What are students getting undergraduate degrees in?
The latest data is out from Humanities Indicators, and many familiar trends continue therein.
The short version: engineering, the health and medical sciences, and the natural sciences are growing. Humanities, education, and business are declining.
The humanities continue their post-financial-collapse slide: “The 212,512 humanities degrees conferred in 2015 was 5% below the previous year and 9.5% below the recent high-water mark of 234,737 degrees in 2012…” Put another way,
After 10 consecutive years of declines, the humanities’ share of all new bachelor’s degrees fell below 12% in 2015 for the first time since a complete accounting of humanities degree completions became possible in 1987…
Business is declining, but still remains the most popular major by far.
Health care continues to grow, although few discuss its full range (think allied health, med tech, hospital administration, etc.) and impact in higher ed. We’re on course for my Health Care Nation scenario.
The social sciences keep on trucking.
Meanwhile, among the humanities there are some interesting differences:
Several disciplines are hit especially hard: “English language and literature [my field!], history, languages and literatures other than English, linguistics, classical studies, and philosophy”. For example, history: “Degrees conferred by disciplines among the historical categories fell in 2015 to approximately 5% of all bachelor’s degree completions—the lowest level in records extending back to 1949.”
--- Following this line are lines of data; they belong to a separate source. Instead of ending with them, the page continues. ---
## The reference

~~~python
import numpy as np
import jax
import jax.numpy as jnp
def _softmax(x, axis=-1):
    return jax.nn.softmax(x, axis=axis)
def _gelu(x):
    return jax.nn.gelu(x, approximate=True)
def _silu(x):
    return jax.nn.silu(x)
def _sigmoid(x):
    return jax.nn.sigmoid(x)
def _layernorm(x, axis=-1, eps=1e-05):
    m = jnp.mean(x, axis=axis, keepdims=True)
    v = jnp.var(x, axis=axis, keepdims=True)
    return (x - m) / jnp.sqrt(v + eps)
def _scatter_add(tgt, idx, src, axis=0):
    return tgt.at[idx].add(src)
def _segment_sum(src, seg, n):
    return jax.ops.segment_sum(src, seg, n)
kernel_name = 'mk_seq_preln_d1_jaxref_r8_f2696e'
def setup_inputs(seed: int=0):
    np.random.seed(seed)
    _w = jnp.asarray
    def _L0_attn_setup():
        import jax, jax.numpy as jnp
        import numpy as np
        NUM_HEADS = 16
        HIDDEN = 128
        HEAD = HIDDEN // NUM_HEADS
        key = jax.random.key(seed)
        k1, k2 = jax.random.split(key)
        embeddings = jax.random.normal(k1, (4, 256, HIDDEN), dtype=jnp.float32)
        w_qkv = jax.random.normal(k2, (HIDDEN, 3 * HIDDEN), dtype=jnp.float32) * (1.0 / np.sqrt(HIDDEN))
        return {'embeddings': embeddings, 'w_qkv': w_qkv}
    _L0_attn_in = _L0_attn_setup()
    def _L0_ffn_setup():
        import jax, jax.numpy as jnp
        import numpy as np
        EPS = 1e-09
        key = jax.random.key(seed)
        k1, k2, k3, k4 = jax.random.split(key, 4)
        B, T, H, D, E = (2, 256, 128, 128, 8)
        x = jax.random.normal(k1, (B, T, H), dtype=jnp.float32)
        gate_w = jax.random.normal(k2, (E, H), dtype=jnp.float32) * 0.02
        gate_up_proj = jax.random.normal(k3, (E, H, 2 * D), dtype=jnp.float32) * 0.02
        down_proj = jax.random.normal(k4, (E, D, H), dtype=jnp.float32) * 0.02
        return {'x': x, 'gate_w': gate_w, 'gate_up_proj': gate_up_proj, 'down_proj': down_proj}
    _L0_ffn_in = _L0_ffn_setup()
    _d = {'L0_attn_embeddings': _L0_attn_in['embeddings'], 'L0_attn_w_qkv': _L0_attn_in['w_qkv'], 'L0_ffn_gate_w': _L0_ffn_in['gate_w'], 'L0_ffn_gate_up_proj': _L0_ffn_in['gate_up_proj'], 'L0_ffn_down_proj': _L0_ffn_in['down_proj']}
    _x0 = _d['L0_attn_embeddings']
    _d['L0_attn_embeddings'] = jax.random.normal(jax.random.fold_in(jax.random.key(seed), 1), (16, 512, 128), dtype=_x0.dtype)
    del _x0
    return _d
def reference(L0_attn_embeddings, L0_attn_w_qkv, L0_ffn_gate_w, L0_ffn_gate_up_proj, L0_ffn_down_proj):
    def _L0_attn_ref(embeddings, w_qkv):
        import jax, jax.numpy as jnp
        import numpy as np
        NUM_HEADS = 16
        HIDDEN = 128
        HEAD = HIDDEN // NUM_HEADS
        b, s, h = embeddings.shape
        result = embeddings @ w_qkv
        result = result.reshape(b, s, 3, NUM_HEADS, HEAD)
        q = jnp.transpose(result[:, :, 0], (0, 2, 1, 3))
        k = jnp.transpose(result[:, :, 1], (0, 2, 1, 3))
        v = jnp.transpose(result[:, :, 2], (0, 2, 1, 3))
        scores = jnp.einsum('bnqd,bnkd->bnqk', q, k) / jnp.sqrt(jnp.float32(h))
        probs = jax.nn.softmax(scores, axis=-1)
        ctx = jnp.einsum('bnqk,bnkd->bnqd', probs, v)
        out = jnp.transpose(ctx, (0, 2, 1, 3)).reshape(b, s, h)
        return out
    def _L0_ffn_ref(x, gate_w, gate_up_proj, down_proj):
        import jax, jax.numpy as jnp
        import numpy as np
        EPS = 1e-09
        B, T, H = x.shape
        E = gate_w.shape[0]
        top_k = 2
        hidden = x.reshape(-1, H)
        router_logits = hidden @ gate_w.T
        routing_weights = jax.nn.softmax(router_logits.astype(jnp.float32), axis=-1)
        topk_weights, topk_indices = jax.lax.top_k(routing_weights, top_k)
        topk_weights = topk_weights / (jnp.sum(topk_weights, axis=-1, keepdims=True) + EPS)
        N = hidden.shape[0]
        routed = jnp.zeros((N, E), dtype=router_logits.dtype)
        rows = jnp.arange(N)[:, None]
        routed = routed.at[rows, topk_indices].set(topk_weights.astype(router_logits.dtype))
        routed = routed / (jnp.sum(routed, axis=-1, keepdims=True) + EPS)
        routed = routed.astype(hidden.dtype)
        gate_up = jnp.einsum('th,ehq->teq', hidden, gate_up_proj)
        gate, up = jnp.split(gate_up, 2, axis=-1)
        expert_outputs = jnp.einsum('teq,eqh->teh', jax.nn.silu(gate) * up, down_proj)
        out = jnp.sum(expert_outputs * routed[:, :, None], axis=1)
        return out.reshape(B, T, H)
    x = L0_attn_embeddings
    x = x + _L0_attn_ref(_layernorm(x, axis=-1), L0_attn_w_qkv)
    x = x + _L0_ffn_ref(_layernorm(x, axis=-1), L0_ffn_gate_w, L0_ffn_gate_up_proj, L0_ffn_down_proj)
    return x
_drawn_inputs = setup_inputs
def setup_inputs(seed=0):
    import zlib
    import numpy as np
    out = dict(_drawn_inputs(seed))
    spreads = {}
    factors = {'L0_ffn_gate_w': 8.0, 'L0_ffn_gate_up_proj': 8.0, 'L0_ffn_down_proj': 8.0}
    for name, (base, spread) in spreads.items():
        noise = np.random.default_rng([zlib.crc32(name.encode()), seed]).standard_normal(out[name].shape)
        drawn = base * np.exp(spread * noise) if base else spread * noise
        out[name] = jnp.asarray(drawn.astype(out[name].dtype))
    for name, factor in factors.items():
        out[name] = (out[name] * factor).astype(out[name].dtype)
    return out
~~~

There is one single bright spot among the humanities departments: communication, which broke into the lead for the first time, capping decades of growth.
The only large humanities discipline to experience an increase in the number of degrees from 2012 to 2015 was communication, which increased 8% (even after excluding professional degrees in the discipline). The humanistic side of communication surpassed English in the conferral of bachelor’s degrees for the first time on record in 2014, and the gap continued to grow in 2015. In the most recent three years, the number of degrees in communication rose by 3,770, while the number of English degrees fell by 8,755.
I’d hazard a guess that communication’s engagement with the digital world plays a role in its robust growth. (Compare with the humanities.)
I wonder about breaking this out further. Where does computer science stand? Can we track digital humanities majors?
More broadly, what does this data mean for the future of higher education?
In terms of disciplines, it’s possible that we’re seeing another turn in the humanities’ cyclical popularity. If so, we should expect to work through this trough for a while, then watch literature and history lead the way in a rebound.
Alternatively, this could be a long-term shift. Many forces would power this: the continued power and expansion of digital technologies, the American health care financial and access crisis (a/k/a, a boom in monies and jobs), the cultural perception of employment as fragile and risky, the humanities’ continuing to fail in offering popular public intellectuals.
Here’s a third option. Matt Reed notes that humanities enrollments are up in one sector, community colleges. And for one key reason:
enrollments in the humanities are on a steady upward path. Much of that is due to gen ed requirements for vertical transfer…
Perhaps what we’re seeing is a collapse in majors and upper-level humanities courses, while general education courses remain robust. Imagine a future where Romantic poetry and Spinoza seminars are scarce, but everyone still takes composition 101 and intro to American history. The humanities shift to becoming largely service departments.
Maybe I should generate a scenario set about this. Which of these three seems most likely to you?